The weather is glorious today. Just warm enough that we can wear summer clothes, but not so hot and humid that it’s uncomfortable just like Ohio summers tend to be. It would be the perfect day to take you to the park again. I searched high and low looking for a baby swingset for you and I never found it. So instead we rode on the slide. You loved it, but I can’t help but feel you would have loved the swings more. You always loved being upside down, leaning back and letting us catch you before you fell. The swing would have been your favorite thing.

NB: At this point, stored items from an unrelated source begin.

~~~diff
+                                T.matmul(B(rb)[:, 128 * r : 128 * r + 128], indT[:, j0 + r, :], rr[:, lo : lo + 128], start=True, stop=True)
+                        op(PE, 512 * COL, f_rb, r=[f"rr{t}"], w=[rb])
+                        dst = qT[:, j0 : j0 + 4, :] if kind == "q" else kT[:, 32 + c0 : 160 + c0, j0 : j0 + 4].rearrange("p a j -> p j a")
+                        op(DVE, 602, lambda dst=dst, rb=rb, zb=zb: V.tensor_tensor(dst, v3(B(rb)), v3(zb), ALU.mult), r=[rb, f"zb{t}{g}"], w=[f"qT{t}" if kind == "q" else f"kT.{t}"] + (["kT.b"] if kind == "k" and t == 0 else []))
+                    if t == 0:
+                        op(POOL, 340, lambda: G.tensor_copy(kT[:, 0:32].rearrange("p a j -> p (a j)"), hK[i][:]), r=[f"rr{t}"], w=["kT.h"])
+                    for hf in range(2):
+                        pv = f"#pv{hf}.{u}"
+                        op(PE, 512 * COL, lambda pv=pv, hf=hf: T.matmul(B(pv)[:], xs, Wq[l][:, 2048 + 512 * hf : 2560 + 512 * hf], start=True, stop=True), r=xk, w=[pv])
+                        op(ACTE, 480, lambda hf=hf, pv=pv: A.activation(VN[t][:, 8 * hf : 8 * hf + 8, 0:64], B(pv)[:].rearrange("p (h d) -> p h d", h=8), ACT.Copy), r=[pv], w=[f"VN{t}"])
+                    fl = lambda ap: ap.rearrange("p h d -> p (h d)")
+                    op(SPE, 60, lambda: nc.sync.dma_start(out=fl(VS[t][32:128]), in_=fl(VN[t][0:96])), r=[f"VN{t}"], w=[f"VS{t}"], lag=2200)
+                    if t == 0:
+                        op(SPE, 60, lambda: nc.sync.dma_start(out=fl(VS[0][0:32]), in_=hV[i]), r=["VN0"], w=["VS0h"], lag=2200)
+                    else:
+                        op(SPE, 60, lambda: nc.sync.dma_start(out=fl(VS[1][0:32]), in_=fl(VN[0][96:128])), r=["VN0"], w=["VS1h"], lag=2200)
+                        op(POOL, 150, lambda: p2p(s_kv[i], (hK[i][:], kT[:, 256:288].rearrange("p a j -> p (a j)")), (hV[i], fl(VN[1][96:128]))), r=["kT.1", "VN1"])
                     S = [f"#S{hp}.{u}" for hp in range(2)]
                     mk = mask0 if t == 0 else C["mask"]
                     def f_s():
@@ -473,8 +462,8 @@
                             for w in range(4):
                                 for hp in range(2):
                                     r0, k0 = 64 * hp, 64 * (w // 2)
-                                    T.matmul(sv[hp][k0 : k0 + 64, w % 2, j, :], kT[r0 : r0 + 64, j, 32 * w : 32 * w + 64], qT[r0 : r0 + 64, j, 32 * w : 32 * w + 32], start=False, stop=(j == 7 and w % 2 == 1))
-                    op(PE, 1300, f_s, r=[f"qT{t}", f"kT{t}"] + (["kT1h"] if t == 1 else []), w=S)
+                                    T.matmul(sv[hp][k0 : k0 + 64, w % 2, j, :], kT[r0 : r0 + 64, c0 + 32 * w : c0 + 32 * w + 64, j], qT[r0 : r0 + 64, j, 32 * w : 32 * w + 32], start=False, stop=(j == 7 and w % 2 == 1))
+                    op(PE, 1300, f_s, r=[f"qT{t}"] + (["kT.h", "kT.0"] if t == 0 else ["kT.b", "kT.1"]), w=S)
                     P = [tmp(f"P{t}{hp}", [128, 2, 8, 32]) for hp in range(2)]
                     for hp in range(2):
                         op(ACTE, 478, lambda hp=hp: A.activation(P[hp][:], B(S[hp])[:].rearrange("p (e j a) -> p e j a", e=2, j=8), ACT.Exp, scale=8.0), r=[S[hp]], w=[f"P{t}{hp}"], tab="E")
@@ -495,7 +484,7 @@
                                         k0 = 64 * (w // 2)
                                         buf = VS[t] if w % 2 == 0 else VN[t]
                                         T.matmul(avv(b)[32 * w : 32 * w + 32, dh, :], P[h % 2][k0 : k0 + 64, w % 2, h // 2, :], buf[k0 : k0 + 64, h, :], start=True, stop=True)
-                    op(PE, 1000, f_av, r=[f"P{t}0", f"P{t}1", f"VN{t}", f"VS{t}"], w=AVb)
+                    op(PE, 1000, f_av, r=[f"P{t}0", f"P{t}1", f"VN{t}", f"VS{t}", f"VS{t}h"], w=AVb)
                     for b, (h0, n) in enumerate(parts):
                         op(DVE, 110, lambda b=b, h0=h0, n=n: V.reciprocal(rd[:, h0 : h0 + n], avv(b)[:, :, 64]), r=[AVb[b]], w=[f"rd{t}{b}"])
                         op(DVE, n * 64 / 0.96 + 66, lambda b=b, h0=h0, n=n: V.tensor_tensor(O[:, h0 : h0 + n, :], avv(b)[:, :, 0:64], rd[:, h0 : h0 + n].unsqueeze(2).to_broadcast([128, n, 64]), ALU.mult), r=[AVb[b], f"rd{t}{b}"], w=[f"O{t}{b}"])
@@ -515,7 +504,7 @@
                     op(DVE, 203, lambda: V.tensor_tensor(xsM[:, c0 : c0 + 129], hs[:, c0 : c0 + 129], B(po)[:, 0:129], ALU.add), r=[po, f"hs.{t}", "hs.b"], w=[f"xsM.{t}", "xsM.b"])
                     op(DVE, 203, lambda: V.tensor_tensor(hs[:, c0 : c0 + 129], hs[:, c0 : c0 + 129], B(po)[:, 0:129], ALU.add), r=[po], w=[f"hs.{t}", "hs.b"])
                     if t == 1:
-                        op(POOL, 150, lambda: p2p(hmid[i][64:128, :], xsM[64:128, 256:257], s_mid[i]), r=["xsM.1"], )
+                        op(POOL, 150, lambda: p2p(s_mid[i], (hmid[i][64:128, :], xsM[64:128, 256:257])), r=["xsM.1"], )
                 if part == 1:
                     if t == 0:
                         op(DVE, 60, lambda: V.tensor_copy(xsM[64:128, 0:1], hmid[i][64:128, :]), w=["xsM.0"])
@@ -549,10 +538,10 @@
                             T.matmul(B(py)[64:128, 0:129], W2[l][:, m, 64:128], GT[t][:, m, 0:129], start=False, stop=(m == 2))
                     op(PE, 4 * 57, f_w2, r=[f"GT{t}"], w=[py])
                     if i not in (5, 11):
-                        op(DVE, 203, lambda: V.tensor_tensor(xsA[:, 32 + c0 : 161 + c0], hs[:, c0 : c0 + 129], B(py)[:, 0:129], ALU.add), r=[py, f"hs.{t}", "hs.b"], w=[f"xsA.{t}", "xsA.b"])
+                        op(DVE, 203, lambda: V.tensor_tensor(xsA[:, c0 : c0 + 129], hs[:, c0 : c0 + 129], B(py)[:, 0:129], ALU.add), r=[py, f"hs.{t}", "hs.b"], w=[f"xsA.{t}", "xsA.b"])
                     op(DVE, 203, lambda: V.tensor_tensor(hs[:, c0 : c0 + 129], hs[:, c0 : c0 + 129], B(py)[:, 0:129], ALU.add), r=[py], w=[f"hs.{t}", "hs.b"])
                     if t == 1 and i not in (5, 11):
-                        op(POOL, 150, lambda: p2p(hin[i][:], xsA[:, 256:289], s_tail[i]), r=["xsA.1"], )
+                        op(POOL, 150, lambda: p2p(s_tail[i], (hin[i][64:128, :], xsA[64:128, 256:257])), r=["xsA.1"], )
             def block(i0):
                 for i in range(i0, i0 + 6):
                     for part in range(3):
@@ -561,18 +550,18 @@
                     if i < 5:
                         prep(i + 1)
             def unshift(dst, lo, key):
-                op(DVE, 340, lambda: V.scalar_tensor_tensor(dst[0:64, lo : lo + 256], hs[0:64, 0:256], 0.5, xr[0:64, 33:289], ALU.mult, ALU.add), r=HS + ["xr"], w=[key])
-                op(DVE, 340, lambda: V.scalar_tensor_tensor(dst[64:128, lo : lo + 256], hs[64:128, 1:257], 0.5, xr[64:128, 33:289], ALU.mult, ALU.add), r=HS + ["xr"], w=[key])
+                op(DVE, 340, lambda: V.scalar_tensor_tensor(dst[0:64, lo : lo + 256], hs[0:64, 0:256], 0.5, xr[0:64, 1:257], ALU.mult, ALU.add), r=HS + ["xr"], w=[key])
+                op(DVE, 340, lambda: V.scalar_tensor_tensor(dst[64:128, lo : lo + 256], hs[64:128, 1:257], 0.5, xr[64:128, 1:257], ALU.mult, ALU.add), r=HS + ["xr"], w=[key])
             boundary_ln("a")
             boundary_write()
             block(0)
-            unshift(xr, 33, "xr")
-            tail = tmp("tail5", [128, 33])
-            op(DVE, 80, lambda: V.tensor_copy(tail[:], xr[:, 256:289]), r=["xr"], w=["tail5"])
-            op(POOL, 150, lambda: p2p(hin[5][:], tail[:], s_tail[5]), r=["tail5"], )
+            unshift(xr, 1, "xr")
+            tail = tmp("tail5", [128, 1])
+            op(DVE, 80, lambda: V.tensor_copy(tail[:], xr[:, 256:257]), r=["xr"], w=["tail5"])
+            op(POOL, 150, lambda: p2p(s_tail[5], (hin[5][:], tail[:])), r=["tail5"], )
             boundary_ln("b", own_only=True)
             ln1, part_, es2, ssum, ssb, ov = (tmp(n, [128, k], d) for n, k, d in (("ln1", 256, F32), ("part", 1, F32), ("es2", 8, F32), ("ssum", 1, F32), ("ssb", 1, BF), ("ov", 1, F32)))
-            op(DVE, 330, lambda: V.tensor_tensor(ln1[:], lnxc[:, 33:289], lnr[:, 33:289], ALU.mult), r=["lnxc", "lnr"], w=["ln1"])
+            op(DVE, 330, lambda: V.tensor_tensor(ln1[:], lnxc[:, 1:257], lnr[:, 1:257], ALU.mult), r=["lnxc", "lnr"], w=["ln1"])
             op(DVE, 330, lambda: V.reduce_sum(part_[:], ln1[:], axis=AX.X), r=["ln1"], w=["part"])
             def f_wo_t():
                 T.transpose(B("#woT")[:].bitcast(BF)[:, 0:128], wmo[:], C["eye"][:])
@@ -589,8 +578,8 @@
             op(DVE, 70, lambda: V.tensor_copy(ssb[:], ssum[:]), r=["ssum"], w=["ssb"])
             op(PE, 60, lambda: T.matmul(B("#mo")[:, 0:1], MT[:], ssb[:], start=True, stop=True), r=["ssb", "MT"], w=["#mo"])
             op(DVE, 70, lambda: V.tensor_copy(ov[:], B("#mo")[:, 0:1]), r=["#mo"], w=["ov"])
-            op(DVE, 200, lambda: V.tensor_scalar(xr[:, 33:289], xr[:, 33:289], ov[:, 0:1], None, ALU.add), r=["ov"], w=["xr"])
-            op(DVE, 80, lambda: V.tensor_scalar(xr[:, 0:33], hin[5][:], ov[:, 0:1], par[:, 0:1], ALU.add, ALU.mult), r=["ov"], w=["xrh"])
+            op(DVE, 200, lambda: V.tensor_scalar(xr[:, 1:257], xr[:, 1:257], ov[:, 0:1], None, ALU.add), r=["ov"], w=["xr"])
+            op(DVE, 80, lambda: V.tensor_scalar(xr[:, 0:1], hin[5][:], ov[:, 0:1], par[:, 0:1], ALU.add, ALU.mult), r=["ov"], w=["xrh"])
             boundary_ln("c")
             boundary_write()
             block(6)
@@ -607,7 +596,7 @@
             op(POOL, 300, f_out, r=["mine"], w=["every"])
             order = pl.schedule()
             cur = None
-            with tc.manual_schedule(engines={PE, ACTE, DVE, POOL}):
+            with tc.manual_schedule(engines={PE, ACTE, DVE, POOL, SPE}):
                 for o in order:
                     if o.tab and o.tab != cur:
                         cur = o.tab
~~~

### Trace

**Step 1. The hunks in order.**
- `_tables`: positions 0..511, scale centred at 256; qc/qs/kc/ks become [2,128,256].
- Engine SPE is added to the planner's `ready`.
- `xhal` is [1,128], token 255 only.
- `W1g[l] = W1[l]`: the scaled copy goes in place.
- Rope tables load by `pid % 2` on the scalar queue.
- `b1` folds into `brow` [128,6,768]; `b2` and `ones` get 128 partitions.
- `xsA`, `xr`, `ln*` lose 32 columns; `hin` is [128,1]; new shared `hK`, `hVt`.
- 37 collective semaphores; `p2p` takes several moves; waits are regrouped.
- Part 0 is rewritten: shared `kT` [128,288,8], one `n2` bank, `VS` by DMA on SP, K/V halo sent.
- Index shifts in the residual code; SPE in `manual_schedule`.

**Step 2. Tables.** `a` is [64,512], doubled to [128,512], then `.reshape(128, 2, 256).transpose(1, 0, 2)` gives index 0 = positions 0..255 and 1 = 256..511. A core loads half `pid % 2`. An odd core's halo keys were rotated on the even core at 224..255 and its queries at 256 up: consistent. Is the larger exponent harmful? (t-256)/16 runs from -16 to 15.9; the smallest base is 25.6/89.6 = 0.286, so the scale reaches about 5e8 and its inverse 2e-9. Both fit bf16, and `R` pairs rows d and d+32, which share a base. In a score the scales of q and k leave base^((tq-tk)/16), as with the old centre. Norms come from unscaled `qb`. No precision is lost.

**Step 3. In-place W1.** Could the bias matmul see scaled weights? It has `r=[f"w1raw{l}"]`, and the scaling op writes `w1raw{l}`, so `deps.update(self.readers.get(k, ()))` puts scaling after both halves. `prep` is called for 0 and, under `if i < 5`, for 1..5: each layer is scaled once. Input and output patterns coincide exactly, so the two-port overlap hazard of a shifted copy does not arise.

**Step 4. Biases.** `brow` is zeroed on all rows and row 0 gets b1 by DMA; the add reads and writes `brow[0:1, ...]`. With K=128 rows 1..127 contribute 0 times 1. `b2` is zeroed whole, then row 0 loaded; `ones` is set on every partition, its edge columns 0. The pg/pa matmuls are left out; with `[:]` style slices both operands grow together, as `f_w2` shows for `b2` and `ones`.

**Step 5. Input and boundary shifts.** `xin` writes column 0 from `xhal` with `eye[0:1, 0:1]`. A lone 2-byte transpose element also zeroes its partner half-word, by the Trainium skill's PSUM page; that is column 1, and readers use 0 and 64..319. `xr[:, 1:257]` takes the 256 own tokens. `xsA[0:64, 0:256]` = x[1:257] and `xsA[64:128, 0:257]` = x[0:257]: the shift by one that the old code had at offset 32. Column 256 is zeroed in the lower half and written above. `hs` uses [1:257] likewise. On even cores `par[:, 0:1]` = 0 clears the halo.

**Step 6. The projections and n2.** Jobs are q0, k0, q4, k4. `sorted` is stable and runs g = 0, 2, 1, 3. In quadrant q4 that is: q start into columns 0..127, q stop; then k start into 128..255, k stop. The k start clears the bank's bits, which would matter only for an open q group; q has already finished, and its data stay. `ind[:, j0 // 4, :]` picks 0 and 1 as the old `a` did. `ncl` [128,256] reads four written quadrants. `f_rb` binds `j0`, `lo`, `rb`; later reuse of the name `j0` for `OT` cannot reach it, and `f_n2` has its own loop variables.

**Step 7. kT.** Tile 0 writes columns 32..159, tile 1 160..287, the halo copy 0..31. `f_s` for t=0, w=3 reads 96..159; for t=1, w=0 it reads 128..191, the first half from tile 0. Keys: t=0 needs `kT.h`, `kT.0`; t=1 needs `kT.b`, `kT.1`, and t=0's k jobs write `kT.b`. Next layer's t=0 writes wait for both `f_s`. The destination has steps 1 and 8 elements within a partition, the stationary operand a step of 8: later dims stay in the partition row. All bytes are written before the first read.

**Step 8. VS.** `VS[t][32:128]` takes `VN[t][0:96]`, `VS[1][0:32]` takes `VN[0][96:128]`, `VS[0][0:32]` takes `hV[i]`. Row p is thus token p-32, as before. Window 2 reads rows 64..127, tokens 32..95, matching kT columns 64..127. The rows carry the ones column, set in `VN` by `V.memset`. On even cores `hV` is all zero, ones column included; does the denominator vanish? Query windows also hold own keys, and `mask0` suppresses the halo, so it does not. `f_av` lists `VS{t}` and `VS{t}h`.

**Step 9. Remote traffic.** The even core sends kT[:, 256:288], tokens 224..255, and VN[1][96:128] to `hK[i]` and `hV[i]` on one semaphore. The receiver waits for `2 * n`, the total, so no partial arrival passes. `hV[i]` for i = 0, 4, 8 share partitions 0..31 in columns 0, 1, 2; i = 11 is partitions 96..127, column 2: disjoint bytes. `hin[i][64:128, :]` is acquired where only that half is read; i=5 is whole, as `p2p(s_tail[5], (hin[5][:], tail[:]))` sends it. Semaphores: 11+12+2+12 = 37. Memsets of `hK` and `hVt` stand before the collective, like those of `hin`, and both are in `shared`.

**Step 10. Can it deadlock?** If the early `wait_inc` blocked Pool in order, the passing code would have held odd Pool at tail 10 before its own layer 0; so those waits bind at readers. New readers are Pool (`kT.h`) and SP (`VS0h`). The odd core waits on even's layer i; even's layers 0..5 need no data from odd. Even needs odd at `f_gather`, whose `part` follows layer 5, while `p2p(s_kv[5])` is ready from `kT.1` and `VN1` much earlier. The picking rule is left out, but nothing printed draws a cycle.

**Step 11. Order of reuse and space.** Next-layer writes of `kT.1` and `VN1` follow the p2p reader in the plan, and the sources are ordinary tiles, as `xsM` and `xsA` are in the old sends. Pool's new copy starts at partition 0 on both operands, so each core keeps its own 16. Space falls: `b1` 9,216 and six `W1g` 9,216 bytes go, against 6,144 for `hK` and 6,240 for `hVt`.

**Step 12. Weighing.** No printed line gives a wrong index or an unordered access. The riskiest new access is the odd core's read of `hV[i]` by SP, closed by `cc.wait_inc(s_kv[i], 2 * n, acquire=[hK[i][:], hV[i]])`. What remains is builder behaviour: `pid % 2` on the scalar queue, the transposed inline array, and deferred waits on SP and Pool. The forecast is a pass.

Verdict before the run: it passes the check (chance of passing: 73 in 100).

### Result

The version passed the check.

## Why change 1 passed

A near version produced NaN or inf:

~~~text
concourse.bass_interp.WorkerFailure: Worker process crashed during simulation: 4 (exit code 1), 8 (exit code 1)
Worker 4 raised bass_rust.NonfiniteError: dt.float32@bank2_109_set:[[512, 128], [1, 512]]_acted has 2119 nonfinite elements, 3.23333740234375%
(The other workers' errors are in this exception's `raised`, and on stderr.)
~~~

Daddy wants to go on a walk. I don’t. I’m too tired. I also know the only place within walking distance is the park we took you to for that magnificent half hour of fun on the slides. Those videos are among my most prizes possessions. You were always at home, at therapy, or at the hospital. Very rarely did you get to go anywhere else. I saw the excitement in your face that day we stepped out. I saw the wonder in your eyes as you saw the colorful trees and the bright playground. You were so so happy. I was so so happy. Despite your diagnosis, despite knowing the transplant to come, despite being fearful day after day that you would leave me, I was so so happy. You made me happy. Stella, I wish you were here. I wonder when I will be able to say I am truly happy again. There are moments when I feel excited, when I feel glad and when I feel hope. But truthfully being able to say I’m happy, it eludes me. I don’t know when I’ll be able to say that again. In time, maybe I will. Maybe I won’t. But I know I can be happy even when I’m not 100% happy, because in reality, who really is on this earth?
But I know you are happy in Heaven. I know everyday is glorious and everyday is perfect to ride on swings and slides. I know you are smiling. I know you are running. I know Who holds your hand until I can.
I miss you my daughter, with every part of my being. I’m one day closer baby girl. I’ll see you soon. I love you so much Stella Li. Always and forever.